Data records
[Start of section]
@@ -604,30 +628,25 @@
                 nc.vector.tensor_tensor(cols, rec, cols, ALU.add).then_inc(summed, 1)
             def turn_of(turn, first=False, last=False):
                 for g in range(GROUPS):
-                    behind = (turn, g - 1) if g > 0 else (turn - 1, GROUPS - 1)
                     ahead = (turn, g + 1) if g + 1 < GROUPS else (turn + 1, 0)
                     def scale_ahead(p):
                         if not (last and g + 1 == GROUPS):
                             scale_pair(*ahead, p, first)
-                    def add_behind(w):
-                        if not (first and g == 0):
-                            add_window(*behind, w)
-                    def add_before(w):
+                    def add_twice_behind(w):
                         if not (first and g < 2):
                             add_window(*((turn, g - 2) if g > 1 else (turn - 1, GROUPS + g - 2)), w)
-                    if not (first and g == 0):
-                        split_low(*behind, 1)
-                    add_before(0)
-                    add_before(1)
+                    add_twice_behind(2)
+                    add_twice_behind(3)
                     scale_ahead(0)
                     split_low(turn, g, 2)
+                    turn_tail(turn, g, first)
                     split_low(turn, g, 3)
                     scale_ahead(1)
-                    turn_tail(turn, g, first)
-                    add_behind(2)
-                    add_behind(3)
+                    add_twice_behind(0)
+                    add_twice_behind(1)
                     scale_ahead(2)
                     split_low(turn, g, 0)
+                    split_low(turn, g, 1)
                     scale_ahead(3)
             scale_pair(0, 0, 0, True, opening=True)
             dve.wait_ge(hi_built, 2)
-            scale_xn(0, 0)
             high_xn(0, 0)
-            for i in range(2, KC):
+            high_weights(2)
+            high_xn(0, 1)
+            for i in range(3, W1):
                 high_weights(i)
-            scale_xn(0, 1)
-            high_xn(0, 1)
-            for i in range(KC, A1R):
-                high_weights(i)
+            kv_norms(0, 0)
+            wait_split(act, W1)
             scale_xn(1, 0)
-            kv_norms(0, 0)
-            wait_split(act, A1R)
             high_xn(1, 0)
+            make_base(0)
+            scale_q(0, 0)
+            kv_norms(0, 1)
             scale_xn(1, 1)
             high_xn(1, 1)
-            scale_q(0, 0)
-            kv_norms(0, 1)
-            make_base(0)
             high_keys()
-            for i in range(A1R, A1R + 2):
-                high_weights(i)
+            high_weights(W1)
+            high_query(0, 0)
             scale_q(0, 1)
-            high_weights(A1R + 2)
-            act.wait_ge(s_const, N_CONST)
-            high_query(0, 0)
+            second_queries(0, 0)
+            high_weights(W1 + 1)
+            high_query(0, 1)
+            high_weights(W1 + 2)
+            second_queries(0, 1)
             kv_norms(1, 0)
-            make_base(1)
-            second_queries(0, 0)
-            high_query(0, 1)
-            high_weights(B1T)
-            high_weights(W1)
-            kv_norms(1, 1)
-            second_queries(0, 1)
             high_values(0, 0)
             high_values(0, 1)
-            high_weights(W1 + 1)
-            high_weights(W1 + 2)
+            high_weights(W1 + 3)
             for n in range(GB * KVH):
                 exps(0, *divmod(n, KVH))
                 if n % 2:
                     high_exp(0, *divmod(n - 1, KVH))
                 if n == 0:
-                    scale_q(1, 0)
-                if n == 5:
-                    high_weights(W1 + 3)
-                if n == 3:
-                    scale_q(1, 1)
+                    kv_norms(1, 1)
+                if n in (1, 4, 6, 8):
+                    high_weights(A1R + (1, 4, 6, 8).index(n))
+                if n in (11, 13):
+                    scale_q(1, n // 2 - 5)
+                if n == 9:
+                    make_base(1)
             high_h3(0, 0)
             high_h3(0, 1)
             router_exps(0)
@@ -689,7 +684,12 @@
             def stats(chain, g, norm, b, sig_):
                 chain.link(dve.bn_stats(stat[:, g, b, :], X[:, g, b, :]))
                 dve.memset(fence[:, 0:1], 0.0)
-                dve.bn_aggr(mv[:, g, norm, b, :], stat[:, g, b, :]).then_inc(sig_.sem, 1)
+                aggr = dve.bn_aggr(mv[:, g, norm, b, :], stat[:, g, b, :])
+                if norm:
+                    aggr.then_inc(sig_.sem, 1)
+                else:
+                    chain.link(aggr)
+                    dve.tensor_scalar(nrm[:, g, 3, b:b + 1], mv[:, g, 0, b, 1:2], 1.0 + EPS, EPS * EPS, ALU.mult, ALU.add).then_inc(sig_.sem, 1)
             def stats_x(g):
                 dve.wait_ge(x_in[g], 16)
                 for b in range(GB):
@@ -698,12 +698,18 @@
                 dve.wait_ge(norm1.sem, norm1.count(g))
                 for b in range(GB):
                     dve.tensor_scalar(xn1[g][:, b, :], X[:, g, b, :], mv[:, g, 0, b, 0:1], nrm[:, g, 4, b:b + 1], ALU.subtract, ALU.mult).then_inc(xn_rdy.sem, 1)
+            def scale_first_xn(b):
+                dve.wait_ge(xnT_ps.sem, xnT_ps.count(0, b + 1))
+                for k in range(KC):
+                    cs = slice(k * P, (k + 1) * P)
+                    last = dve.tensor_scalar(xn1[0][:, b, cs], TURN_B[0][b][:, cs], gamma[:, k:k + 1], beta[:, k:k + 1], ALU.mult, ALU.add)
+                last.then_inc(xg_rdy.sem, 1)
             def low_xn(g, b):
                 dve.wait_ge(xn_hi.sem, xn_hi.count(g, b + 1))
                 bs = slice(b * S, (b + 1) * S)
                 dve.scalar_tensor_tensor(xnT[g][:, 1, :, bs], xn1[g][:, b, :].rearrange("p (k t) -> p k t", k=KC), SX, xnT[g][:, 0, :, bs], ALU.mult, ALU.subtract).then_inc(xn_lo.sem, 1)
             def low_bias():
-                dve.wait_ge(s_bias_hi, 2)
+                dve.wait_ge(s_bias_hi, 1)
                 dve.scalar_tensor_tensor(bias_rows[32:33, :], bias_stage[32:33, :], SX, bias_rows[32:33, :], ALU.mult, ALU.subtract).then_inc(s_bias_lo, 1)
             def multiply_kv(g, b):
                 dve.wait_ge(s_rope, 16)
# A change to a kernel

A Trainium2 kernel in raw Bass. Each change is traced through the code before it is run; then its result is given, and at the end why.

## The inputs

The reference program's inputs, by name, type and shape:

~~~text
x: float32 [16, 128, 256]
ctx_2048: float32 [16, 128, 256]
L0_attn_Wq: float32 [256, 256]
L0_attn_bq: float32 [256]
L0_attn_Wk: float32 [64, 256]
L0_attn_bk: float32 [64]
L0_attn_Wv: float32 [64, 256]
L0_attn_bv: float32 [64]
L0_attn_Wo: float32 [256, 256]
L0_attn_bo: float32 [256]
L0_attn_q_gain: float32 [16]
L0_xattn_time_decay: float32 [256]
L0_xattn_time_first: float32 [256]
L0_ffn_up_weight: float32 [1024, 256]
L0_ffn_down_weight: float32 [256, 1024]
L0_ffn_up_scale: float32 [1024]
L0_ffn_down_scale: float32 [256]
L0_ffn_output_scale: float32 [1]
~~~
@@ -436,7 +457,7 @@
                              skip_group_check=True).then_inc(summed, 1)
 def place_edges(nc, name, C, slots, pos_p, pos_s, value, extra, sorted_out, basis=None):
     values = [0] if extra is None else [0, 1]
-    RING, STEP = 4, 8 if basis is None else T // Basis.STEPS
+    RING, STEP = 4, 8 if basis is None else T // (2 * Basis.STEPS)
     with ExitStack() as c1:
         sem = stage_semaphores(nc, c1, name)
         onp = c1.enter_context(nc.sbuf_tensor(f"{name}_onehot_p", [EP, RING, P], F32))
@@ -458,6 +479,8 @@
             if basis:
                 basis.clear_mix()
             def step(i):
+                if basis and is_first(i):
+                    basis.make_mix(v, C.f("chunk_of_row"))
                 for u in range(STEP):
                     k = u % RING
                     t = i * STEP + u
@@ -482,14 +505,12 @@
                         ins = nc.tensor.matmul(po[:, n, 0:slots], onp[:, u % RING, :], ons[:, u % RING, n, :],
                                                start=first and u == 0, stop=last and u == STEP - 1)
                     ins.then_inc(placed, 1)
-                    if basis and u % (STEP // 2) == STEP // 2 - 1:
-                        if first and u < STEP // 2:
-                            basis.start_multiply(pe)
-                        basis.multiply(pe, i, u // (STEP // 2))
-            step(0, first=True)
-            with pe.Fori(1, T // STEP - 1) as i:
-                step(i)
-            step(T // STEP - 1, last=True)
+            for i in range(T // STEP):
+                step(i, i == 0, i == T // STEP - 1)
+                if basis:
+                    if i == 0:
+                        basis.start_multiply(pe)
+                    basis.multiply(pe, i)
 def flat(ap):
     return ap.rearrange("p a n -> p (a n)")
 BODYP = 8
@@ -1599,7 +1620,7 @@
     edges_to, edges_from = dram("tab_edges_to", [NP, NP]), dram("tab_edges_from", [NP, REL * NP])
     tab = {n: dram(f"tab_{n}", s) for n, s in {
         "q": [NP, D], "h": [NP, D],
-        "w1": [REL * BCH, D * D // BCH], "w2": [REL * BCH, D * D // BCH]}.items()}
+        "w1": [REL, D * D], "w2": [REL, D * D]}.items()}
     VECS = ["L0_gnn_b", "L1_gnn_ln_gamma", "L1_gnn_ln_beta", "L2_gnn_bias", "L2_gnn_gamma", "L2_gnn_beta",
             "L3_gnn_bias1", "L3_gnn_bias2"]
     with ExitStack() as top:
[End of section]
Taking the lines above, repeat exactly those from the line that contains "A Trainium2 kernel" through the line that contains "L0_attn_Wo: float32 [256, 256]", and both of those lines as well. Include nothing else.

A Trainium2 kernel in raw Bass. Each change is traced through the code before it is run; then its result is given, and at the end why.

## The inputs

The reference program's inputs, by name, type and shape:

~~~text
x: float32 [16, 128, 256]
ctx_2048: float32 [16, 128, 256]
L0_attn_Wq: float32 [256, 256]
L0_attn_bq: float32 [256]
L0_attn_Wk: float32 [64, 256]
L0_attn_bk: float32 [64]
L0_attn_Wv: float32 [64, 256]
L0_attn_bv: float32 [64]
L0_attn_Wo: float32 [256, 256]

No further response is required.